Present each line of the entries below that holds the word "Prologue".

DATA EXCERPTS ::
- - -

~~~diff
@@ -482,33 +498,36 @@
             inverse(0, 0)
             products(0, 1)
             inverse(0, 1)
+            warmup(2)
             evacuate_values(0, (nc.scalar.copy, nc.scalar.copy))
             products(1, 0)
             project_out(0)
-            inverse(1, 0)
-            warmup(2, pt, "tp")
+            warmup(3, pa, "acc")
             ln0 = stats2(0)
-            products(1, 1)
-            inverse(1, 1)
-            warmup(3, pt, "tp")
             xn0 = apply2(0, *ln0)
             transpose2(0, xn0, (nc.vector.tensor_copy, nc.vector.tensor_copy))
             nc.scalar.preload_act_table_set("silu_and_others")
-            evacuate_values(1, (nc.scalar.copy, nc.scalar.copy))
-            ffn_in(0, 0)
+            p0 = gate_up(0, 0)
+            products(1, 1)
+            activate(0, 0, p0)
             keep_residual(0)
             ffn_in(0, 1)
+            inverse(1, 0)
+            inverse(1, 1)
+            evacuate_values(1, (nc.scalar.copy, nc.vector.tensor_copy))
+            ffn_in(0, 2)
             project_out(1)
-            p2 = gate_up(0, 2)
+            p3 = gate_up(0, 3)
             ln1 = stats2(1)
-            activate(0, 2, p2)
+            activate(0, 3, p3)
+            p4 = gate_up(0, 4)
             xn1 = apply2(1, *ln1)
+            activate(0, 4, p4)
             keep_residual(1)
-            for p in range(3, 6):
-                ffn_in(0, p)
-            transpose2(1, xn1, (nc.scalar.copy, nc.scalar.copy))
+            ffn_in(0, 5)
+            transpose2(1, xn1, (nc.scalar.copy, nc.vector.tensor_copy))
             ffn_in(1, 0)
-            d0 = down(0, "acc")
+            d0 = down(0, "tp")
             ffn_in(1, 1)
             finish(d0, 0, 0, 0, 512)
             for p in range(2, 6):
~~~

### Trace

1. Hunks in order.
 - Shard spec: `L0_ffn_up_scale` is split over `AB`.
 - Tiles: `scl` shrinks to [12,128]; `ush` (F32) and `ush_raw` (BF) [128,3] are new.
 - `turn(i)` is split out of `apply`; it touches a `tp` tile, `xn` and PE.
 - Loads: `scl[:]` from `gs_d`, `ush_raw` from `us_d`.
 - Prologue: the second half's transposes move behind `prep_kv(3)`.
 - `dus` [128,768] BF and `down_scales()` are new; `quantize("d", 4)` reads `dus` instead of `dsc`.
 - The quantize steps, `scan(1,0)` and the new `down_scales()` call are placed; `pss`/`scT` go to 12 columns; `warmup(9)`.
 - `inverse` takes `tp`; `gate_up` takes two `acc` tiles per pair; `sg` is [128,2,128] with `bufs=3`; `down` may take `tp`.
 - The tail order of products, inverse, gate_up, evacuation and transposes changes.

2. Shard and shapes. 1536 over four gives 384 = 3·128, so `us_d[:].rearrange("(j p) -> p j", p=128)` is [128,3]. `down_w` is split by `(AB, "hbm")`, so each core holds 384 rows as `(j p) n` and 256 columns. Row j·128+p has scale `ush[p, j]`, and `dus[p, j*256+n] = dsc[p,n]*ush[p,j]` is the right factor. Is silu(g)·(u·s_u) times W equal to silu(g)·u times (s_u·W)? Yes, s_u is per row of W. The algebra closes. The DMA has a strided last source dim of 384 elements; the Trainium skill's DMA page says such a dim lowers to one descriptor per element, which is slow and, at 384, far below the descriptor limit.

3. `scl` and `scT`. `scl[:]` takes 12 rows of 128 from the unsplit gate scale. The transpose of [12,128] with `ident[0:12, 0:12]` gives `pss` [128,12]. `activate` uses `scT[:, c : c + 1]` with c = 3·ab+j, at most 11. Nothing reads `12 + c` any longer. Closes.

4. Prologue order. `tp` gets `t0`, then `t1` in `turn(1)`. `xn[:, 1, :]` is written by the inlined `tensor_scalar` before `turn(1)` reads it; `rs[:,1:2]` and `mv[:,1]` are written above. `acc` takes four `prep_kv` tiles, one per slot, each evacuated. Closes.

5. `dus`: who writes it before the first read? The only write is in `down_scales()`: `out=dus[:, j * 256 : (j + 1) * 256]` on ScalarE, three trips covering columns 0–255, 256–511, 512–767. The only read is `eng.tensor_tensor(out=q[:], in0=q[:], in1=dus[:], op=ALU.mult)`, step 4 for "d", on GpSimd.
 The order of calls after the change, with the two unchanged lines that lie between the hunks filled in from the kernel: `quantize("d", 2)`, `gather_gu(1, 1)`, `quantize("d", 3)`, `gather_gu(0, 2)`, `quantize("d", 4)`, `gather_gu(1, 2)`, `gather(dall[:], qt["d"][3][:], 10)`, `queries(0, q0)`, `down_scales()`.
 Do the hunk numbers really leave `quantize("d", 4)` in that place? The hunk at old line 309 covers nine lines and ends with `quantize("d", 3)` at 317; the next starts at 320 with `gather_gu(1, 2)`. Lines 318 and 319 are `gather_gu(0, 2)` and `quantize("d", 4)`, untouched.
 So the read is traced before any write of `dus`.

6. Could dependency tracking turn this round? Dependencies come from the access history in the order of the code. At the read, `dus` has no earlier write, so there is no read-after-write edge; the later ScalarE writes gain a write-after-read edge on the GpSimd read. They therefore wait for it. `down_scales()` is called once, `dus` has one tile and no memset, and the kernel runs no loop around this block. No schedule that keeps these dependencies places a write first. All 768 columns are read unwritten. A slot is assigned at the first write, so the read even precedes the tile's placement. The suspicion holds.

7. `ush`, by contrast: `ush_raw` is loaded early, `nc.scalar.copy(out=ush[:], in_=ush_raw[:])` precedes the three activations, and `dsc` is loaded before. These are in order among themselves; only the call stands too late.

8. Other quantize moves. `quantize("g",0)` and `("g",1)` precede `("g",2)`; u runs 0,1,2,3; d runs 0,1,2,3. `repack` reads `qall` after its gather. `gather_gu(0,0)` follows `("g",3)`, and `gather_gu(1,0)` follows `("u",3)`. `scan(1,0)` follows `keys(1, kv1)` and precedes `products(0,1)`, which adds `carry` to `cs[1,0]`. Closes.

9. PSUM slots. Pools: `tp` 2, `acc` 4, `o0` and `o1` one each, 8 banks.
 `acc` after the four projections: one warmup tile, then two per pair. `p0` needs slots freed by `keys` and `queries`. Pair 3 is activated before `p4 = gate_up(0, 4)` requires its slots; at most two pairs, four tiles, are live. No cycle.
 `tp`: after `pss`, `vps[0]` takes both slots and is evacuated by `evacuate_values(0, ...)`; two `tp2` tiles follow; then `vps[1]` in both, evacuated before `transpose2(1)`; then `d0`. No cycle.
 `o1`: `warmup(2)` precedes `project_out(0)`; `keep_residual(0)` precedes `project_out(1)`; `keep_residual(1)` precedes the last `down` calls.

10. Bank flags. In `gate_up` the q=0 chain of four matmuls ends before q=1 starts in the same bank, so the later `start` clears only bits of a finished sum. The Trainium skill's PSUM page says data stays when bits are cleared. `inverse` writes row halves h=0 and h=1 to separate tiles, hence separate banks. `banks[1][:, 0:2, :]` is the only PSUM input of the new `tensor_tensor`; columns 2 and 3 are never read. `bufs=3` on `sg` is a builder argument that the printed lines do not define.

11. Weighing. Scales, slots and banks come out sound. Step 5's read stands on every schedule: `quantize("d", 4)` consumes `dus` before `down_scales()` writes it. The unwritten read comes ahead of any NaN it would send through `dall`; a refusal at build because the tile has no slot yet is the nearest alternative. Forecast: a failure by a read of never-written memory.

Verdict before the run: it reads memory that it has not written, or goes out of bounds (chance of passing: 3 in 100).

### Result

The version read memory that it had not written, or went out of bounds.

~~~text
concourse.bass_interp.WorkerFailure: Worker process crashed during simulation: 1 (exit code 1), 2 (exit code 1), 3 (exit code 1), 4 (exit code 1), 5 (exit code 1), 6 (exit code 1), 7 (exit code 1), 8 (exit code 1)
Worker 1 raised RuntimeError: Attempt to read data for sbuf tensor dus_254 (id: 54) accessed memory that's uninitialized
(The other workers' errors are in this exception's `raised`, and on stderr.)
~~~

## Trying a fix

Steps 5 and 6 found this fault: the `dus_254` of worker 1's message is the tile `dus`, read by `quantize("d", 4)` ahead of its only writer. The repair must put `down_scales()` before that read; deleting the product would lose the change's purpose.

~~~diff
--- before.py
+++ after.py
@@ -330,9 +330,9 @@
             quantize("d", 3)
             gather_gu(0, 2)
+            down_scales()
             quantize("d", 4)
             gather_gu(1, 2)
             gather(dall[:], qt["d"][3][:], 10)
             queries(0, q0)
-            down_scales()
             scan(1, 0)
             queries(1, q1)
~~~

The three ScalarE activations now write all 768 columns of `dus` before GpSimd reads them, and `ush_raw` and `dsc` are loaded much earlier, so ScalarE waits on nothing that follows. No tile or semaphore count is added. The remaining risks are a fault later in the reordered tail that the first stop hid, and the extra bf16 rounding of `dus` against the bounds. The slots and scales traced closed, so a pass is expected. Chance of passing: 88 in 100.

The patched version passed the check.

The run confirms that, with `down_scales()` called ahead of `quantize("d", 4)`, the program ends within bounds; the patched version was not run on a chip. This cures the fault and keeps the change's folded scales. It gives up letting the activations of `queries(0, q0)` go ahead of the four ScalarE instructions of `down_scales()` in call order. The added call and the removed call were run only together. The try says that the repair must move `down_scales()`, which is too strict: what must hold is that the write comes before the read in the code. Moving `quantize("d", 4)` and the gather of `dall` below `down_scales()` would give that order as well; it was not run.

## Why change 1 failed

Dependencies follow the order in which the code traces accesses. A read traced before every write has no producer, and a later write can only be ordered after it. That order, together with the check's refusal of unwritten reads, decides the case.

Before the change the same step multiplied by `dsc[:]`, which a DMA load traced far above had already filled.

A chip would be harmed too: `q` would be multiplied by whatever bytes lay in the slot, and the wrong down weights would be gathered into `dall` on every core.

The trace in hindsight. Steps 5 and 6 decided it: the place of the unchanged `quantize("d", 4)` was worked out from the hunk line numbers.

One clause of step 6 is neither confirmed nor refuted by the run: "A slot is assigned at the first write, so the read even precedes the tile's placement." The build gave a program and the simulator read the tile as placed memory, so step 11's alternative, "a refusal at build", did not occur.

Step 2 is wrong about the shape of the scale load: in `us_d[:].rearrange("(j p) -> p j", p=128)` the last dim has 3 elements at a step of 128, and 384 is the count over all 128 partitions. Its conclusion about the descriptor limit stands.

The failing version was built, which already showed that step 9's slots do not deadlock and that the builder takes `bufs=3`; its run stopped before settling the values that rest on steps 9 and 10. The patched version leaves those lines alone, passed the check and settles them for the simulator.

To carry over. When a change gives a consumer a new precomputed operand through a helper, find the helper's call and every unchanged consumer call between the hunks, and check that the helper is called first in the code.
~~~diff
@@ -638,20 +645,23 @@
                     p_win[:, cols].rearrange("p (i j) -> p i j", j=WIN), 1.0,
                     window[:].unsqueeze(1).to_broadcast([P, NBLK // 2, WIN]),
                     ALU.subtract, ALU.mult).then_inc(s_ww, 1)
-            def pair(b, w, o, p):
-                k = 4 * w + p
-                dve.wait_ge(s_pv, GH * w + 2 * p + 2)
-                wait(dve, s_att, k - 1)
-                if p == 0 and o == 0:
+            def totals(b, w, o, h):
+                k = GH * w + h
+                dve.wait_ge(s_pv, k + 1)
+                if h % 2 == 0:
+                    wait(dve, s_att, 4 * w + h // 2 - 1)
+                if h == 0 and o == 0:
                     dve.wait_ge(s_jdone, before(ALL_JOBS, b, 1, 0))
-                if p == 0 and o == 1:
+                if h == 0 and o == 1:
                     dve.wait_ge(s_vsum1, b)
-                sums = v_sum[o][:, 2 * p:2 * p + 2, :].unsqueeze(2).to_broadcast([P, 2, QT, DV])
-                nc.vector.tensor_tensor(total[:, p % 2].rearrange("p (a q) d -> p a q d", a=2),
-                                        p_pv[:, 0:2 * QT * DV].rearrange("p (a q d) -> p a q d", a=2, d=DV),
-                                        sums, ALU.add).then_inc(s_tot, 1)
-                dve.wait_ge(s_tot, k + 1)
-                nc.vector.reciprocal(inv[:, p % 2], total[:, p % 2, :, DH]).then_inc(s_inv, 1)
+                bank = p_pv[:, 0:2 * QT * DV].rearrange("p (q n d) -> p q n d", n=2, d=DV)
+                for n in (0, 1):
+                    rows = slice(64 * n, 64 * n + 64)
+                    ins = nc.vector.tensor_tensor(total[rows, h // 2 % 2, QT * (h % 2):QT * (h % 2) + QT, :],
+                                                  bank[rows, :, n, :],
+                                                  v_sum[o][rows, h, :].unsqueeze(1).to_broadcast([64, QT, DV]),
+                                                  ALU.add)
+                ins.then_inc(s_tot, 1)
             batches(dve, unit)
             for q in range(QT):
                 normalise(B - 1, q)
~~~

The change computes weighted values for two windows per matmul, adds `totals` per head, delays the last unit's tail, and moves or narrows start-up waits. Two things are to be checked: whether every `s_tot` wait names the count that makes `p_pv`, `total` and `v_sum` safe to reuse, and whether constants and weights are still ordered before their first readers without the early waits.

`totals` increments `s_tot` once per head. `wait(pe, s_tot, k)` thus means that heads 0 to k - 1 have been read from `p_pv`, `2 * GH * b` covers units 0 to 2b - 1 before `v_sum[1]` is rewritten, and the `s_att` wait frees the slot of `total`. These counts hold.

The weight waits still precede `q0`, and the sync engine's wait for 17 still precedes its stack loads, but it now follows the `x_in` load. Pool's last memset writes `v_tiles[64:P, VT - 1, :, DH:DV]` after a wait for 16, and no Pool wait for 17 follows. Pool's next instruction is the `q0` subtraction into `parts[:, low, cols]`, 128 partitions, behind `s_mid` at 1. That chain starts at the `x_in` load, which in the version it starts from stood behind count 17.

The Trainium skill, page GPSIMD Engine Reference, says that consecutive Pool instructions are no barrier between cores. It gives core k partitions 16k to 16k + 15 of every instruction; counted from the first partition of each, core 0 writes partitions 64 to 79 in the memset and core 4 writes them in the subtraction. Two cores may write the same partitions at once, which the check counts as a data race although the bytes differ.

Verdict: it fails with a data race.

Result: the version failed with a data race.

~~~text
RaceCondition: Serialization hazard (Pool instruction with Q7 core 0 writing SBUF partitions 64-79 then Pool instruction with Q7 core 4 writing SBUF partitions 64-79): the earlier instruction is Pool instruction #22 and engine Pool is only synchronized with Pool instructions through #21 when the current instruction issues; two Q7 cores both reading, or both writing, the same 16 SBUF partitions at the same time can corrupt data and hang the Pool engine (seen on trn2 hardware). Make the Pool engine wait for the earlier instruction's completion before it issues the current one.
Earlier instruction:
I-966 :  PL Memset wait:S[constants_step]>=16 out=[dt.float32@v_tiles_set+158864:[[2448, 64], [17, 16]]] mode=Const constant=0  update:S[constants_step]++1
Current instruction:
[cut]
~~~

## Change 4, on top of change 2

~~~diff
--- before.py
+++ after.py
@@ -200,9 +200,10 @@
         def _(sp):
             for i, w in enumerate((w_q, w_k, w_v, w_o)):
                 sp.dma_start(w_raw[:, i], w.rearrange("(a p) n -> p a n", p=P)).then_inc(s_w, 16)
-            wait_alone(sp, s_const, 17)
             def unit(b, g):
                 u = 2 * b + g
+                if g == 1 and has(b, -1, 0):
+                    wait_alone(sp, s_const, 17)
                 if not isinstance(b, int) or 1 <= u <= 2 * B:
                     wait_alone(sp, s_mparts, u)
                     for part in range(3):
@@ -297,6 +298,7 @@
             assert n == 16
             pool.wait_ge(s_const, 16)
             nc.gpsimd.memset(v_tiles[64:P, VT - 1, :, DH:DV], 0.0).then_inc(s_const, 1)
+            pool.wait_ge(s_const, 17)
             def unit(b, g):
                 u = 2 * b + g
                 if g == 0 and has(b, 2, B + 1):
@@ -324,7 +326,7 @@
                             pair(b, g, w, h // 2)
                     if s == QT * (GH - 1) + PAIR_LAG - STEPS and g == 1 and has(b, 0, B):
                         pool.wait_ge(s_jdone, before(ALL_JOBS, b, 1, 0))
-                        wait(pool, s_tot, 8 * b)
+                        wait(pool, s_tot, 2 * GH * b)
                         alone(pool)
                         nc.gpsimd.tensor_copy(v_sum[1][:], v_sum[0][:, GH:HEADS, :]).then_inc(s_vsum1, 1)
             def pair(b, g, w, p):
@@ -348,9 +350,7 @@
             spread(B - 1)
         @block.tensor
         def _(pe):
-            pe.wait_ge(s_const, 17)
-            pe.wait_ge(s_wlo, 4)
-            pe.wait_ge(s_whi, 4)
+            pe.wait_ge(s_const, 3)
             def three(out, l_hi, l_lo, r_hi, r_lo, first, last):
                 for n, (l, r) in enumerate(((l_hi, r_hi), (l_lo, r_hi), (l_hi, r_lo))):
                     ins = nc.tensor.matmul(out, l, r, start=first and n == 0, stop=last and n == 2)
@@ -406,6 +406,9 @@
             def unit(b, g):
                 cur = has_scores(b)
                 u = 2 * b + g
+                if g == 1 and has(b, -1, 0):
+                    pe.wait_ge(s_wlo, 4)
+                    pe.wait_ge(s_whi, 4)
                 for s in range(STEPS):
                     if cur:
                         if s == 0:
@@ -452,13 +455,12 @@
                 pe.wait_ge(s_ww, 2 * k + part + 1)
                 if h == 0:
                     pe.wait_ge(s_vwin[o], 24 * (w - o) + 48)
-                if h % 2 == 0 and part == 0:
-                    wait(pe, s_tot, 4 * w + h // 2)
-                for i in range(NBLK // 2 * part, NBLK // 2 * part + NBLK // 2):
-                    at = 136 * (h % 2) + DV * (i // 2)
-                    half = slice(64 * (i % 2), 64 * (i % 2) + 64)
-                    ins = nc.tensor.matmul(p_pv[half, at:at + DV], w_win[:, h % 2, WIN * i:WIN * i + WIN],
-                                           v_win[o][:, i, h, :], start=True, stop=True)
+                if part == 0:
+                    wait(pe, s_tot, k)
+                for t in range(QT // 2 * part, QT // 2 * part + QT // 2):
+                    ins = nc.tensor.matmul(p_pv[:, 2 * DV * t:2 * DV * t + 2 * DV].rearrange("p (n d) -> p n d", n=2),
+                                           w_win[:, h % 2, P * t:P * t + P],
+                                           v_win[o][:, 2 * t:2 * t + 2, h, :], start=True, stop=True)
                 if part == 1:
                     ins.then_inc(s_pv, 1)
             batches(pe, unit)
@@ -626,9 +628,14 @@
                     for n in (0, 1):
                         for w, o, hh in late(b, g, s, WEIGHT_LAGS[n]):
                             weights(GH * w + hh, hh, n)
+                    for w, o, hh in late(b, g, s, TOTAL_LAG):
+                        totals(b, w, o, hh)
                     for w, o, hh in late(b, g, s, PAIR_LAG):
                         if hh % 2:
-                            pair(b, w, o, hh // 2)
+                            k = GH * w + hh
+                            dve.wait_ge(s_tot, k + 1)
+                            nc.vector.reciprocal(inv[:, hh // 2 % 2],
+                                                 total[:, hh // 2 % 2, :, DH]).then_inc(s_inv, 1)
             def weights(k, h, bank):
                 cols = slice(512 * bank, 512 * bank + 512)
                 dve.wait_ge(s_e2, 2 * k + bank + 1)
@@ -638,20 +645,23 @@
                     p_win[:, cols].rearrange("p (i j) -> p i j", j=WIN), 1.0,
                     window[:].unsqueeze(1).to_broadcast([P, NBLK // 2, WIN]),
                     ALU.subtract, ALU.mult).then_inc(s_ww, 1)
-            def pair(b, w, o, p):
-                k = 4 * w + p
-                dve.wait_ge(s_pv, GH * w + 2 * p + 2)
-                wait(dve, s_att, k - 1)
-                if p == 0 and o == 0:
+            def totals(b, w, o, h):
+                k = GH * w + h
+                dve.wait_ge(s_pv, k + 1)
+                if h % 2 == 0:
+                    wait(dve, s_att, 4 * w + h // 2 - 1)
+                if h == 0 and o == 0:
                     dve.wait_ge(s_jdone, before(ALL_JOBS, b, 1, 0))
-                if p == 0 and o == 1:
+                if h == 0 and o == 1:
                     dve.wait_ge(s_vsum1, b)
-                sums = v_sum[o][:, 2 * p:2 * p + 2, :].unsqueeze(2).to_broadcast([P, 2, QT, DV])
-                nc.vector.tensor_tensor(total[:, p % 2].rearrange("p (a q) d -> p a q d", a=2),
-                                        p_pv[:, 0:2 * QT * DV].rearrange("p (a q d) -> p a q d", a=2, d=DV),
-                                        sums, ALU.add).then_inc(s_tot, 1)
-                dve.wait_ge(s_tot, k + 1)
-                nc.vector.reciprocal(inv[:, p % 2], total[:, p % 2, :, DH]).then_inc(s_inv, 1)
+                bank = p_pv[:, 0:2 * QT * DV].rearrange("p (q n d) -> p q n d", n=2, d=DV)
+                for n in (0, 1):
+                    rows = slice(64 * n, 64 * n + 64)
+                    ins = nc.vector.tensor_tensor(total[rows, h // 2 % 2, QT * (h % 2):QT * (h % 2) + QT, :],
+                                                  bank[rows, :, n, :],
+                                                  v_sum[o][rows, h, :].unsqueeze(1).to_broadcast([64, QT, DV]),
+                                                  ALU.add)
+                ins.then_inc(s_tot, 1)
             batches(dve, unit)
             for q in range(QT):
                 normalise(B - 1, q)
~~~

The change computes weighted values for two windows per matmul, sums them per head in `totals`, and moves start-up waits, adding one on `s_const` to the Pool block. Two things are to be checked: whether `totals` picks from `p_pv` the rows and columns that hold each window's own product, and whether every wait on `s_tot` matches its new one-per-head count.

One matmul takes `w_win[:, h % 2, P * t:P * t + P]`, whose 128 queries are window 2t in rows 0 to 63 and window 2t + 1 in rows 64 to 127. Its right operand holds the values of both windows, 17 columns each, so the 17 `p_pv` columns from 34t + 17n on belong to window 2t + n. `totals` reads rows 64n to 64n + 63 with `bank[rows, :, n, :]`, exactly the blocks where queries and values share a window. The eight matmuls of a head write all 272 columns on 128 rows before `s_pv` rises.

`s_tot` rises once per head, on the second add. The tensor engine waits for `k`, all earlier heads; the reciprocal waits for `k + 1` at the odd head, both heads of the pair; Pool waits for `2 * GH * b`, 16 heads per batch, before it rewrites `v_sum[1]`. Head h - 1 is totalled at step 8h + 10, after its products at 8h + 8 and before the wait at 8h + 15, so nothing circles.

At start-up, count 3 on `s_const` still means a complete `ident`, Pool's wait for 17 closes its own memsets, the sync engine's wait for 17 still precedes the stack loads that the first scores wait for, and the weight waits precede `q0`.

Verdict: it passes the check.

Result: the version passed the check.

- - -

EXPECTED ANSWER ::
 - Prologue: the second half's transposes move behind `prep_kv(3)`.
4. Prologue order. `tp` gets `t0`, then `t1` in `turn(1)`. `xn[:, 1, :]` is written by the inlined `tensor_scalar` before `turn(1)` reads it; `rs[:,1:2]` and `mv[:,1]` are written above. `acc` takes four `prep_kv` tiles, one per slot, each evacuated. Closes.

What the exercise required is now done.